The team’s approach consisted of culturing progenitor cells of hepatocytes developed from induced pluripotent stem cells via endoderm, one of the primary germ cell layers in embryos. The cells were cultured in dishes coated with laminin-111, a glycoprotein found primarily in the embryonic epithelium that plays a role in both epithelial development and differentiation. The progenitor cells ended up multiplying more than 10 billion-fold without turning into hepatocytes, and were later found to also be capable of differentiating into hepatocytes.
 
This approach offers both easier generation of hepatocytes and larger amounts of the cells. As noted in the paper, “By culturing on the LN111-coated dish, human PSC-derived HBCs were maintained for more than three months and had the ability to differentiate into both hepatocyte-like cells and cholangiocyte-like cells. These expandable human PSC-derived HBCs would be manageable tools for drug screening, experimental platforms to elucidate mechanisms of hepatoblasts and cell sources for hepatic regenerative therapy.”
 
While the ability to derive tissue of any type from stem cells is helpful, hepatocytes are particularly useful and sought after in drug discovery. The ability to generate liver cells or model organs at will enables drug developers to test potential drug candidates for toxicity issues and determine the safety of a compound without having to risk patients.
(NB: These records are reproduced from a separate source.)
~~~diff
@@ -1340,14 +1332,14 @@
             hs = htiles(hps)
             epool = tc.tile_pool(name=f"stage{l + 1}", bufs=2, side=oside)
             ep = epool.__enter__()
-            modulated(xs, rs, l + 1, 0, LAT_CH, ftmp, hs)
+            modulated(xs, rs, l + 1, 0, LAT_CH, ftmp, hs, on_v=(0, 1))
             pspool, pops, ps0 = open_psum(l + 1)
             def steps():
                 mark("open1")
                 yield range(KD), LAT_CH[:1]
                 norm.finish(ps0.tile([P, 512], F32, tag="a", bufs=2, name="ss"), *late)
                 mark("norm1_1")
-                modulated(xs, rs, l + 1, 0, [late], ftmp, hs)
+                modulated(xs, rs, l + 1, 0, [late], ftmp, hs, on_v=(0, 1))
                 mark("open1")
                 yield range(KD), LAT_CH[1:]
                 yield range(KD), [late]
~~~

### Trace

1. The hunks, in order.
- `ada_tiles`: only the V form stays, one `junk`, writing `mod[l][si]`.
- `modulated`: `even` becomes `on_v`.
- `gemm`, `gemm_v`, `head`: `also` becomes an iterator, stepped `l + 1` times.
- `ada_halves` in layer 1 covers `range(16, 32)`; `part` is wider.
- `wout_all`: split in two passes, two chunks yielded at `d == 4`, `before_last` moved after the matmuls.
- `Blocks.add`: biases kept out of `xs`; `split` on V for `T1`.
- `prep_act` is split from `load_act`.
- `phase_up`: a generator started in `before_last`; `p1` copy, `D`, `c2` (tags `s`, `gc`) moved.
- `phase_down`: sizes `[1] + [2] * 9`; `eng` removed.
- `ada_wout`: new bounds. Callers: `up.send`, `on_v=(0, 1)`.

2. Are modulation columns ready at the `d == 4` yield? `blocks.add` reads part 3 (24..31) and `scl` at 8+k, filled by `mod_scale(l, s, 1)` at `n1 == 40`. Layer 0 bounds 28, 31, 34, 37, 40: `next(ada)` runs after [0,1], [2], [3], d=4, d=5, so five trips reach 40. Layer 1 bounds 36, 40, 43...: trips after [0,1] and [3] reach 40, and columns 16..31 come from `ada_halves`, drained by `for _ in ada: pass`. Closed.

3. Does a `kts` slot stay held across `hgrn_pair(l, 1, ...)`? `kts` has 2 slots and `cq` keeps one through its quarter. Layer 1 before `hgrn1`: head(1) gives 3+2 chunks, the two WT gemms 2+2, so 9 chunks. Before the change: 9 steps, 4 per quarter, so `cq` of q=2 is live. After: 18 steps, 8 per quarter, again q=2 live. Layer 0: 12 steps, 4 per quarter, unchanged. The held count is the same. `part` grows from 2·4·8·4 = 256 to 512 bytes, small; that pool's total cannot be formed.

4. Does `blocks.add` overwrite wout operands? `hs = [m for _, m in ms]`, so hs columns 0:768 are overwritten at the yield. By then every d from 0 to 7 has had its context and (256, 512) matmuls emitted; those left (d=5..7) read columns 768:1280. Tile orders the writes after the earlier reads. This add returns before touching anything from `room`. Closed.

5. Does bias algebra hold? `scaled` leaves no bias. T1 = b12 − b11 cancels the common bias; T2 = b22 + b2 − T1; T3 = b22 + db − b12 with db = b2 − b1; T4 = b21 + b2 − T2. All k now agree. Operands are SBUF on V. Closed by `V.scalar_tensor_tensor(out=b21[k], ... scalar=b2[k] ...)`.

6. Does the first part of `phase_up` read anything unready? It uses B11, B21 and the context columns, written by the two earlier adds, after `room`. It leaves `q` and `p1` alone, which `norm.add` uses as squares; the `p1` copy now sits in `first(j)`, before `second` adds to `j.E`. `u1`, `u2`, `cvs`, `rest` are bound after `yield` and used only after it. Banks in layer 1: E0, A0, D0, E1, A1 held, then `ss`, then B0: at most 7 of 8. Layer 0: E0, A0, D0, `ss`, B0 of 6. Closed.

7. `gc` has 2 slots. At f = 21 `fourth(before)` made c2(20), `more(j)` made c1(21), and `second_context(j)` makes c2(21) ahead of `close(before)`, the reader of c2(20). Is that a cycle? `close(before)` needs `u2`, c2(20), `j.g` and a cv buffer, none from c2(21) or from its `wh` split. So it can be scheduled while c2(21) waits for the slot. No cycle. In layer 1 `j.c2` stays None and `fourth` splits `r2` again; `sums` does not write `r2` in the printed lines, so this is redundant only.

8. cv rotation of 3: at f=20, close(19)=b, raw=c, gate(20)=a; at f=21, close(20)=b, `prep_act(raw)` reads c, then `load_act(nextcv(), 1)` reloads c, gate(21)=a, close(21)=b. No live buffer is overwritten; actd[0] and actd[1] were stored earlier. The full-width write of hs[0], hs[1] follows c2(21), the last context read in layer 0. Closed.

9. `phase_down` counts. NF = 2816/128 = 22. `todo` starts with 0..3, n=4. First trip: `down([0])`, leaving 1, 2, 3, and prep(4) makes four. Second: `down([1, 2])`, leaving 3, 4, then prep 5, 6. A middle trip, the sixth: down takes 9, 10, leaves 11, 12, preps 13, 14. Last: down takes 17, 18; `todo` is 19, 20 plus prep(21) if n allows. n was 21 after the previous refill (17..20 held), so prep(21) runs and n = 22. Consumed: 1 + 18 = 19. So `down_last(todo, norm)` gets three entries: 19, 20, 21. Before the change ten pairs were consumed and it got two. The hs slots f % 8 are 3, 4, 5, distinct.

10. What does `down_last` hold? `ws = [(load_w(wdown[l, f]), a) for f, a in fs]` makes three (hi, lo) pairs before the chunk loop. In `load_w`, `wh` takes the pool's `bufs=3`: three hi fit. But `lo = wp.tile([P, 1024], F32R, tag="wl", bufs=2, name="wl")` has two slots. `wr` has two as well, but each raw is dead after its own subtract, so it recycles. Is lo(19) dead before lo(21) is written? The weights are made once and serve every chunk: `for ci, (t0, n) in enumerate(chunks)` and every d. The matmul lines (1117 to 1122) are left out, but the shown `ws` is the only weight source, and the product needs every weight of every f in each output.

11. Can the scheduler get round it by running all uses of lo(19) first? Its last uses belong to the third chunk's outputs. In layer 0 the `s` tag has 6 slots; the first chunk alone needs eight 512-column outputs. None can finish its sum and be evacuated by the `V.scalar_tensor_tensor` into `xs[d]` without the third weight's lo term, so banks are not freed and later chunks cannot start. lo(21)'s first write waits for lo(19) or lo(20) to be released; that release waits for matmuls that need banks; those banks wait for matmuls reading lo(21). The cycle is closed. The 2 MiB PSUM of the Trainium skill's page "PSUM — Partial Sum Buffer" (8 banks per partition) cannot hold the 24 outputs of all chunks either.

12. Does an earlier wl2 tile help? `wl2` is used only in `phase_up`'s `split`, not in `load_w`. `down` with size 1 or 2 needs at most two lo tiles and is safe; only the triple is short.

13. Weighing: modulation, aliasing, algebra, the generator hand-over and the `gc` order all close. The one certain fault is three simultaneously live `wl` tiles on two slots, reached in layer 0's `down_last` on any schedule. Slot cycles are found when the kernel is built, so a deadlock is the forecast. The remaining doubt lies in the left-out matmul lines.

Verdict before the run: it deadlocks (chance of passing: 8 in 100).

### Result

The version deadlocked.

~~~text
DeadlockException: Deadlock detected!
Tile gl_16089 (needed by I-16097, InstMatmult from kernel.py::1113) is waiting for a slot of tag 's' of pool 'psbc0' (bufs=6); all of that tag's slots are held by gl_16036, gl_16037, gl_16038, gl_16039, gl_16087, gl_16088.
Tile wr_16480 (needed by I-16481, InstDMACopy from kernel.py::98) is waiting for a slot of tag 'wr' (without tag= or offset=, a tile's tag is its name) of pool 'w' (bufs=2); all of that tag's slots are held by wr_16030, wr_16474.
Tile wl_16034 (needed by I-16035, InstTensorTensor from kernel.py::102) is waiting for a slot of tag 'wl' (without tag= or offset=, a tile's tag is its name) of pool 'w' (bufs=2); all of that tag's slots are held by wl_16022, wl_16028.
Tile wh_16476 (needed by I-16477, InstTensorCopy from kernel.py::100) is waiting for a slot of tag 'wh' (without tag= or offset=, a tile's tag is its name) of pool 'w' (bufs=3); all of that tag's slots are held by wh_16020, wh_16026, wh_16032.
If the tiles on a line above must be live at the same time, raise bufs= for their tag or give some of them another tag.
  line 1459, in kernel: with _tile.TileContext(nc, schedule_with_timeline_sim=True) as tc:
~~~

And given that most drug product candidates fail in the later stages of development due to issues with safety and toxicity, the ability to identify such problems in the early stages of development can aid drug developers in fine-tuning compounds to address toxicity problems, preventing the loss of millions of dollars’ worth of investments by catching such an issue before a compound reaches clinical trials.
 
“Hepatocytes are the most important cells for the drug screening and development,” the Laboratory of Stem Cell Regulation at the National Institute of Biomedical Innovation notes on its website. “Hepatoma cell lines are often used for this purpose; however, these cells contain low levels of drug-metabolizing enzymes and poorly reflect the human hepatocytes in vivo.”
 
Mizuguchi, who is also the chief project leader at the Laboratory of Stem Cell Regulation, noted that this new method is less labor intensive than current methods of hepatocyte production, in addition to being faster; while current approaches require at least three weeks, this method takes approximately 10 days.
 
More work must be done to fully realize the potential of this new approach, though, as the study notes that “to transplant these cells for purposes of regenerative medicine, a xeno-free culture condition for hPSC-derived HBCs must be developed in the future. It is hoped that the hPSC-derived HBCs and their derivatives will be helpful in various medical applications, such as drug screening and regenerative medicine.”